Covered retrievable prostatic urethral stents: feasibility study in a canine model.

PURPOSE

To evaluate the feasibility of use of a covered, retrievable prostatic urethral stent and to determine urethrographic and histologic changes in the prostate induced by the stent in a canine model.

MATERIALS AND METHODS

Polytetrafluoroethylene-covered retrievable nitinol stents were placed in the normal prostatic urethras of 13 dogs. The stents were removed 8 weeks after placement. The dogs were killed immediately after stent removal (group 1, n = 5) or 8 weeks after stent removal (group 2, n = 8). Retrograde urethrograms were obtained every 2 weeks after stent placement and after stent removal in dogs that had not been killed. The histologic changes in the prostate were compared between the two groups.

RESULTS

Stent placement was technically successful in all dogs. In two dogs, a second stent was placed because of migration of the first stent into the urinary bladder.

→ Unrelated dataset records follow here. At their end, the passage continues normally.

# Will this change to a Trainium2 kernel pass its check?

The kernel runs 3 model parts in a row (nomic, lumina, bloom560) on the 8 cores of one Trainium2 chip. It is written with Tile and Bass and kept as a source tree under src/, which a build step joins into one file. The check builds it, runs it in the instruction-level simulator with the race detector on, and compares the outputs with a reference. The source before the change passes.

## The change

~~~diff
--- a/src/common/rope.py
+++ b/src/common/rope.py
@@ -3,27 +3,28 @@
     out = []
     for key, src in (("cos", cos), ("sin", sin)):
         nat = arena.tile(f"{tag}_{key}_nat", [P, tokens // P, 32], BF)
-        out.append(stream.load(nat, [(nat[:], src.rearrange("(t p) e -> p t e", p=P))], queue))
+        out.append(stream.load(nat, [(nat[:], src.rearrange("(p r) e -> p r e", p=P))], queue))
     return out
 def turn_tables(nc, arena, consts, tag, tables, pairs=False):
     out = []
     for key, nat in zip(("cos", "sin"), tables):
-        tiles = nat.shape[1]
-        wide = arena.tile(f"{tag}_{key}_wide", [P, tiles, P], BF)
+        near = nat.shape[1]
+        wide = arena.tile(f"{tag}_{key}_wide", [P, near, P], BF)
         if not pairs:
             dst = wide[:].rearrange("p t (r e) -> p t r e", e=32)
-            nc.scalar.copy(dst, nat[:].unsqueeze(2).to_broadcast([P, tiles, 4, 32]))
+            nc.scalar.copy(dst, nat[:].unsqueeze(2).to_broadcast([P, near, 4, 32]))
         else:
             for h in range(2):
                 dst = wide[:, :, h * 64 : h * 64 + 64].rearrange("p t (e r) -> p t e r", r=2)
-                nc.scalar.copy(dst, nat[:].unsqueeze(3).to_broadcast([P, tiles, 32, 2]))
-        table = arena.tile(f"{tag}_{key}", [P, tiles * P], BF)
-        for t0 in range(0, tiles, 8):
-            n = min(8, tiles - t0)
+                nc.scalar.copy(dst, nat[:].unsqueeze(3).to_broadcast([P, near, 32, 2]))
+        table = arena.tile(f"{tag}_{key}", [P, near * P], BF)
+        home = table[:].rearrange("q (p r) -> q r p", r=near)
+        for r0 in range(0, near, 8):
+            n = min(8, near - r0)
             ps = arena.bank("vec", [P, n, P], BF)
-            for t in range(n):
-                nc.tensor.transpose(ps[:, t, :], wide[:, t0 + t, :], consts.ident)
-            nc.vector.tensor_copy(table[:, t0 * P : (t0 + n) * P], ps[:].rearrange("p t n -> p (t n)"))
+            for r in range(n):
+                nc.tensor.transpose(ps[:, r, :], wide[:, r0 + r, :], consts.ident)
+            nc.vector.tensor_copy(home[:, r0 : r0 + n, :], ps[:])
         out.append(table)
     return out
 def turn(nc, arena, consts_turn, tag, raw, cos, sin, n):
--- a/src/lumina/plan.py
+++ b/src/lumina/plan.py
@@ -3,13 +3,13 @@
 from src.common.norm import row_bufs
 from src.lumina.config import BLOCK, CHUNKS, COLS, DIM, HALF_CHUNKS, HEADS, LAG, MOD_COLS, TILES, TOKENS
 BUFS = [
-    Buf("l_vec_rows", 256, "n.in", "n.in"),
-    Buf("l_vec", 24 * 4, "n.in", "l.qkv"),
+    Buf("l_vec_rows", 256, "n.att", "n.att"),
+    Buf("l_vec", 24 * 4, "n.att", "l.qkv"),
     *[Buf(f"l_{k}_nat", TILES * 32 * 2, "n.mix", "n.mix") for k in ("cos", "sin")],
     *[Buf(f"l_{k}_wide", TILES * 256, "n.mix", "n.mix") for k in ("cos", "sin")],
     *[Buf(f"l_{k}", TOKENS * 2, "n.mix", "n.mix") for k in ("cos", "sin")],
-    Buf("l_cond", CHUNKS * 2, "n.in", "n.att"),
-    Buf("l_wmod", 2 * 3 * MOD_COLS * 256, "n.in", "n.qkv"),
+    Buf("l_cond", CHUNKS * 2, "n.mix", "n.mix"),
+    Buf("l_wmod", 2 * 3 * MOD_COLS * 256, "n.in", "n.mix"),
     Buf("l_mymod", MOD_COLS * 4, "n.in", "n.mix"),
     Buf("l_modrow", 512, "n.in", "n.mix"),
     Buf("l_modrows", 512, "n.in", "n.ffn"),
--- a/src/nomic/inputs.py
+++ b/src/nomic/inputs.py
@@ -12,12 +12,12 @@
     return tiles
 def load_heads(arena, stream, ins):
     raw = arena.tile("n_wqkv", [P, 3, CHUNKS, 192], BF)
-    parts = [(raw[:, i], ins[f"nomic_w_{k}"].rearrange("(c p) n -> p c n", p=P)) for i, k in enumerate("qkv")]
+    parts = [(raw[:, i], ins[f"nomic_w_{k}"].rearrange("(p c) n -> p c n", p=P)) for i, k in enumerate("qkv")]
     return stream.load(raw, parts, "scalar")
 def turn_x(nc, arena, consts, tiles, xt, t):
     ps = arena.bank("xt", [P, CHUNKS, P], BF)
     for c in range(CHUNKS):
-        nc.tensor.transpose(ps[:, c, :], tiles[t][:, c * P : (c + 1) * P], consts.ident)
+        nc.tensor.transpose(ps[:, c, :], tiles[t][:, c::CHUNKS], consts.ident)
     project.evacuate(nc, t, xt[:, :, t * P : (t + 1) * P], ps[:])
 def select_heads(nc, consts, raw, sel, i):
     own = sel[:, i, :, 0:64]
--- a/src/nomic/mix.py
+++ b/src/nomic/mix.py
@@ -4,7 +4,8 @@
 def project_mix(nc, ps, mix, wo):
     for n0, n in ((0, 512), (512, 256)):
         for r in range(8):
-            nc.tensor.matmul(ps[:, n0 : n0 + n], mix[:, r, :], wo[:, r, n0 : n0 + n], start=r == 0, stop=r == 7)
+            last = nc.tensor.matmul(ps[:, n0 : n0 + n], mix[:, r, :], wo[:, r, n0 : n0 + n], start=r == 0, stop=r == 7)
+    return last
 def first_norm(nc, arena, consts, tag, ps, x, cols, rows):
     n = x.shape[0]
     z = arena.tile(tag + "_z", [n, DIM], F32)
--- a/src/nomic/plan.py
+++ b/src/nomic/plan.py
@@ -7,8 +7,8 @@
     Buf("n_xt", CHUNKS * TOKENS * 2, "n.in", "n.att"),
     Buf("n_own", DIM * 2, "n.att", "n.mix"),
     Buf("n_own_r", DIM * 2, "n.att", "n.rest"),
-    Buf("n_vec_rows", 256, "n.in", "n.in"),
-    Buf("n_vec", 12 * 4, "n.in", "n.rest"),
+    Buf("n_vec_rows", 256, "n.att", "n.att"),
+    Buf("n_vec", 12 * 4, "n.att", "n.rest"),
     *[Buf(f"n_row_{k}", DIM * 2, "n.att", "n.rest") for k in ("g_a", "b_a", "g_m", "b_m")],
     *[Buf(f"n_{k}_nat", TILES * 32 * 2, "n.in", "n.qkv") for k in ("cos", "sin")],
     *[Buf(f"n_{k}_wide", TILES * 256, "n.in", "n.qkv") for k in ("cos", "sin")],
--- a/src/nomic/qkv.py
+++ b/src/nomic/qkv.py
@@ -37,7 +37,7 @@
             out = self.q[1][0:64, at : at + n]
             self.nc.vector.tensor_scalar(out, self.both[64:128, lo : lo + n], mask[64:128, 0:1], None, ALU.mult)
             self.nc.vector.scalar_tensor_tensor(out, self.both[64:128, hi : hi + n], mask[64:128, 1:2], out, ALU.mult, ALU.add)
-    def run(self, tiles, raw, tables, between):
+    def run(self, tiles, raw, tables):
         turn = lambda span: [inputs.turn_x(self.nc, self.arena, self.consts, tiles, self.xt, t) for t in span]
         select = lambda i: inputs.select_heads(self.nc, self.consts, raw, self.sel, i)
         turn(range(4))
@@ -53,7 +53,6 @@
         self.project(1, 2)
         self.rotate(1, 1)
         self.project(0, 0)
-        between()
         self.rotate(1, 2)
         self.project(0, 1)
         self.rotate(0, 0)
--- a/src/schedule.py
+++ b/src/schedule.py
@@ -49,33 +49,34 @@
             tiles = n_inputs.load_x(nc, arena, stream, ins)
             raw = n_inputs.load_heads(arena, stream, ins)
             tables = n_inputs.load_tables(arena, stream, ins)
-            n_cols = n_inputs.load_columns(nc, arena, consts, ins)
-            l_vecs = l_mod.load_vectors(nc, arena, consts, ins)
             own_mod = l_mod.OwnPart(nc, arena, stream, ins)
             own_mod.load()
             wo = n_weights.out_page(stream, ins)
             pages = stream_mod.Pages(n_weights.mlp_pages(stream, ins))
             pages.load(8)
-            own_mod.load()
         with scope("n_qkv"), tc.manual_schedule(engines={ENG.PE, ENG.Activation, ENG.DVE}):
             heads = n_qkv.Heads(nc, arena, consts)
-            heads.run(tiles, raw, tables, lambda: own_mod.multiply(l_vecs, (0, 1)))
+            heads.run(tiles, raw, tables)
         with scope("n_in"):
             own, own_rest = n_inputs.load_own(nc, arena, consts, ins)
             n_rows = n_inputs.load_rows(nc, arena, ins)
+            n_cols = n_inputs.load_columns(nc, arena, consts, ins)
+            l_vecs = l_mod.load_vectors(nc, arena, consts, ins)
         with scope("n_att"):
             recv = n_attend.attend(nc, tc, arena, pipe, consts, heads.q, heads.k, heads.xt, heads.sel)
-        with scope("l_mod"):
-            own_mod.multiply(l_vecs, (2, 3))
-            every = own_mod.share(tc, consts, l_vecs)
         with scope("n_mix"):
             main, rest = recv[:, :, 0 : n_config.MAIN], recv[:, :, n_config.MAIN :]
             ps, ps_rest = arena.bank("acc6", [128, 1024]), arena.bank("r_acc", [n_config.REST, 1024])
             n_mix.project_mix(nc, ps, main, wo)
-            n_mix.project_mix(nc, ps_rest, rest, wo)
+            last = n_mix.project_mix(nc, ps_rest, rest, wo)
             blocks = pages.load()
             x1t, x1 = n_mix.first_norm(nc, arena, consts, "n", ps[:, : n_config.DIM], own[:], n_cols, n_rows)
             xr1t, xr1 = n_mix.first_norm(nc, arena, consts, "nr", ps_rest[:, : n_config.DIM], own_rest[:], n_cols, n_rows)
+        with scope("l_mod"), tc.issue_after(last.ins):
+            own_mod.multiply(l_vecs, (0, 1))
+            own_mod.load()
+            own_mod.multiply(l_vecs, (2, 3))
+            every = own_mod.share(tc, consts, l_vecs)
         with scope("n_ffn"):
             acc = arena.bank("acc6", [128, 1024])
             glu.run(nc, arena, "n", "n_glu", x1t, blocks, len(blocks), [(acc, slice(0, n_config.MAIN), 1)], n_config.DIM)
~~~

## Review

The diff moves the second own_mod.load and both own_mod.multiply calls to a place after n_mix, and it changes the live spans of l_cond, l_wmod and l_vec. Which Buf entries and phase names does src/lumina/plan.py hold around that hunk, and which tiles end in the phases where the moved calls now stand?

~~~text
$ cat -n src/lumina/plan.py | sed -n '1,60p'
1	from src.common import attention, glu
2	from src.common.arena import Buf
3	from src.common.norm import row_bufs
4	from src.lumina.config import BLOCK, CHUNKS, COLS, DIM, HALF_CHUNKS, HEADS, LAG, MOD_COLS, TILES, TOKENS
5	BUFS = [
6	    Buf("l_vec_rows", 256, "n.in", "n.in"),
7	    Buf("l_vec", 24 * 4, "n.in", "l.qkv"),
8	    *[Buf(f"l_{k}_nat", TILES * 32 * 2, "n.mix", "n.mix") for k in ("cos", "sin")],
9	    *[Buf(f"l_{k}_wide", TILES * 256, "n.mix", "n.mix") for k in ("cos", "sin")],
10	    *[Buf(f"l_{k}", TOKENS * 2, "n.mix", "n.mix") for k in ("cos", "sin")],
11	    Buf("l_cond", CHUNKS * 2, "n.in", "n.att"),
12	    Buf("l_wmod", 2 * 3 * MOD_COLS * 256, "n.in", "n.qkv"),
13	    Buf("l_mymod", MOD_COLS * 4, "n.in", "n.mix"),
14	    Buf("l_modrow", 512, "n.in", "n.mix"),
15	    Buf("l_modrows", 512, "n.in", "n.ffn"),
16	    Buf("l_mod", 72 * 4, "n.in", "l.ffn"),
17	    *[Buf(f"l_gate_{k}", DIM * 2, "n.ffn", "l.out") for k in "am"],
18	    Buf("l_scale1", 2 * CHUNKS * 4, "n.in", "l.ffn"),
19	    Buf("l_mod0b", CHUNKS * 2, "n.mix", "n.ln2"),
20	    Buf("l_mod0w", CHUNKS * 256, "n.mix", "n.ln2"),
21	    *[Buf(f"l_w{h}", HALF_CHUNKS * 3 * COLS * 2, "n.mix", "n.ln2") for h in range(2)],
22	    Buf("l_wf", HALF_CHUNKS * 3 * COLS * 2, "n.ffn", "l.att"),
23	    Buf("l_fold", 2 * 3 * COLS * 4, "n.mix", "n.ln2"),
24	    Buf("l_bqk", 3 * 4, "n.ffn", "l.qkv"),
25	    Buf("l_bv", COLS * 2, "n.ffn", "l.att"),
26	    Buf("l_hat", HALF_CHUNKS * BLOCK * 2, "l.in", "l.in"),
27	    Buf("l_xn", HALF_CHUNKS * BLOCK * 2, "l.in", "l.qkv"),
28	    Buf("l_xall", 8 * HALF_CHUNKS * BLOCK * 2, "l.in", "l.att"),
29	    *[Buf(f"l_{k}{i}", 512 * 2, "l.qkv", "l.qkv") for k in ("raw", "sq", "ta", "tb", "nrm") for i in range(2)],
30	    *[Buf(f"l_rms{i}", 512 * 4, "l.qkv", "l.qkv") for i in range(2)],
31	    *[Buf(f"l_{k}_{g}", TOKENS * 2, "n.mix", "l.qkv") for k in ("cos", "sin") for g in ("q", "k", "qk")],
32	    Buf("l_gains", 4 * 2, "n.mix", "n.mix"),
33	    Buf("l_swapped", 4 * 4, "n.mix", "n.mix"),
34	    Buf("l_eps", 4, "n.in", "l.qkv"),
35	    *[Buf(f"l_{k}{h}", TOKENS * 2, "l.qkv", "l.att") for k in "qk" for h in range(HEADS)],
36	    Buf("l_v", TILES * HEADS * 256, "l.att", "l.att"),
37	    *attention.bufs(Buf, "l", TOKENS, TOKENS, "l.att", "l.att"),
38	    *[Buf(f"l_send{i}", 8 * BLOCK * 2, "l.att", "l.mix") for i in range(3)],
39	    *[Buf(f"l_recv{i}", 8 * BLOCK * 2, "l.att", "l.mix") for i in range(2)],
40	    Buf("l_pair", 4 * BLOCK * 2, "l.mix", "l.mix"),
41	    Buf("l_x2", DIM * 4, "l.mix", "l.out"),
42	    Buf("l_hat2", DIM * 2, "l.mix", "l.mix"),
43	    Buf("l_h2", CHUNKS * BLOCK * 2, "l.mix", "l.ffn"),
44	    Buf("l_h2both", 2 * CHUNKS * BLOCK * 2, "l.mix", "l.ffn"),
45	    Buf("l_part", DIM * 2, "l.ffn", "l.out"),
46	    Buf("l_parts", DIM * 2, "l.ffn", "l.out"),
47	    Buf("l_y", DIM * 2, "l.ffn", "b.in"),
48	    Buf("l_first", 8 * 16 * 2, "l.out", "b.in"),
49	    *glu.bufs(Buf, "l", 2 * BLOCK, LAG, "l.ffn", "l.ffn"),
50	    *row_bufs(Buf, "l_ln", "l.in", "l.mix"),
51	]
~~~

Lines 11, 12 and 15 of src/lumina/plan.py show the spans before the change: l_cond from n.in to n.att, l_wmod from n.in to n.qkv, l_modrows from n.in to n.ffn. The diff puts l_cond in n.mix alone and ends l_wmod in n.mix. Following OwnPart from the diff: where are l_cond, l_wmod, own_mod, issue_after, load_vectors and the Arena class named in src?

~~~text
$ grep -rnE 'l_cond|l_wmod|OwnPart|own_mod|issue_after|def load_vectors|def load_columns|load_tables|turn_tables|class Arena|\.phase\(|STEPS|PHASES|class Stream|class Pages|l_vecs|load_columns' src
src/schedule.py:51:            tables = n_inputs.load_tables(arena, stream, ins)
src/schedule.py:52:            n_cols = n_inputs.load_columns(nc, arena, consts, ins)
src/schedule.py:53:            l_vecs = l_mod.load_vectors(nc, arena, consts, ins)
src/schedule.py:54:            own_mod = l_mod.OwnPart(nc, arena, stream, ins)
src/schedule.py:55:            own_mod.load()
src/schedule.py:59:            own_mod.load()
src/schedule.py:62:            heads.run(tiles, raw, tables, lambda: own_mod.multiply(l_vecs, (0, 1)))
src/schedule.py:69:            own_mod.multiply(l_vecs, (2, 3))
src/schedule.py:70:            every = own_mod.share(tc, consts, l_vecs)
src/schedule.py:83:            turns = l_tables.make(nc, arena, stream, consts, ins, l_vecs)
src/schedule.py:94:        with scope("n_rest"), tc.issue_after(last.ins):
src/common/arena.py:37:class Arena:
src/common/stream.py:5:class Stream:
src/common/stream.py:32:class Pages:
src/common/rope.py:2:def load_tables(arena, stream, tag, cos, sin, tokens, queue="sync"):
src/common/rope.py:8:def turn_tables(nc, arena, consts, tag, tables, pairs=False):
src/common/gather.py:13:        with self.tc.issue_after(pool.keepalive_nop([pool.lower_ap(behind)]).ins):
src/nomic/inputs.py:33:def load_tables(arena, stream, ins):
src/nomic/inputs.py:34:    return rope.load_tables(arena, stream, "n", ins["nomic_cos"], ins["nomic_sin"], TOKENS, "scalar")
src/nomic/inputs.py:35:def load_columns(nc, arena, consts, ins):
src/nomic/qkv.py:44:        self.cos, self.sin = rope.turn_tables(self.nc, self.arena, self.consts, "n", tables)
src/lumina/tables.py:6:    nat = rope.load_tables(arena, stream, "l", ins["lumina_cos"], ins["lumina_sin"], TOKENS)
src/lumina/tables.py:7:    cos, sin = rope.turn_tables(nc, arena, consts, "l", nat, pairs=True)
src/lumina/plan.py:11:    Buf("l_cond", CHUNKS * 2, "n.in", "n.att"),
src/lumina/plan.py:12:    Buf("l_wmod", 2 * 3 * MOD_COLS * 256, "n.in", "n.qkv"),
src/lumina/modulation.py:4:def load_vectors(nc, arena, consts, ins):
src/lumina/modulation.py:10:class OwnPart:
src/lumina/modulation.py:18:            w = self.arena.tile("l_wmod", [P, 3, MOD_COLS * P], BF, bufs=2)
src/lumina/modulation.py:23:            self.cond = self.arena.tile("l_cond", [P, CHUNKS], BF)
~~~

Stent removal was successful in 12 dogs. One stent was removed in its expanded state. On follow-up urethrograms, dilation of the prostatic urethra persisted until animals were killed (P = .14). The mucosal hyperplasia that occurred after stent placement at both ends of the stent gradually decreased after stent removal (P < .001). Histologic examination revealed prostate glandular atrophy and periurethral fibrosis, which did not differ between the two groups (P = .72 and P = .83, respectively). Papillary hyperplasia of the uroepithelium and submucosal inflammatory cell infiltration was decreased significantly in group 2 compared with group 1 (P = .002, P = .011, respectively).

CONCLUSIONS

Covered retrievable prostatic urethral stents seem to be feasible for use in the canine prostatic urethra. The stent-induced prostatic urethral dilation and prostate glandular atrophy persist until 8 weeks after stent removal.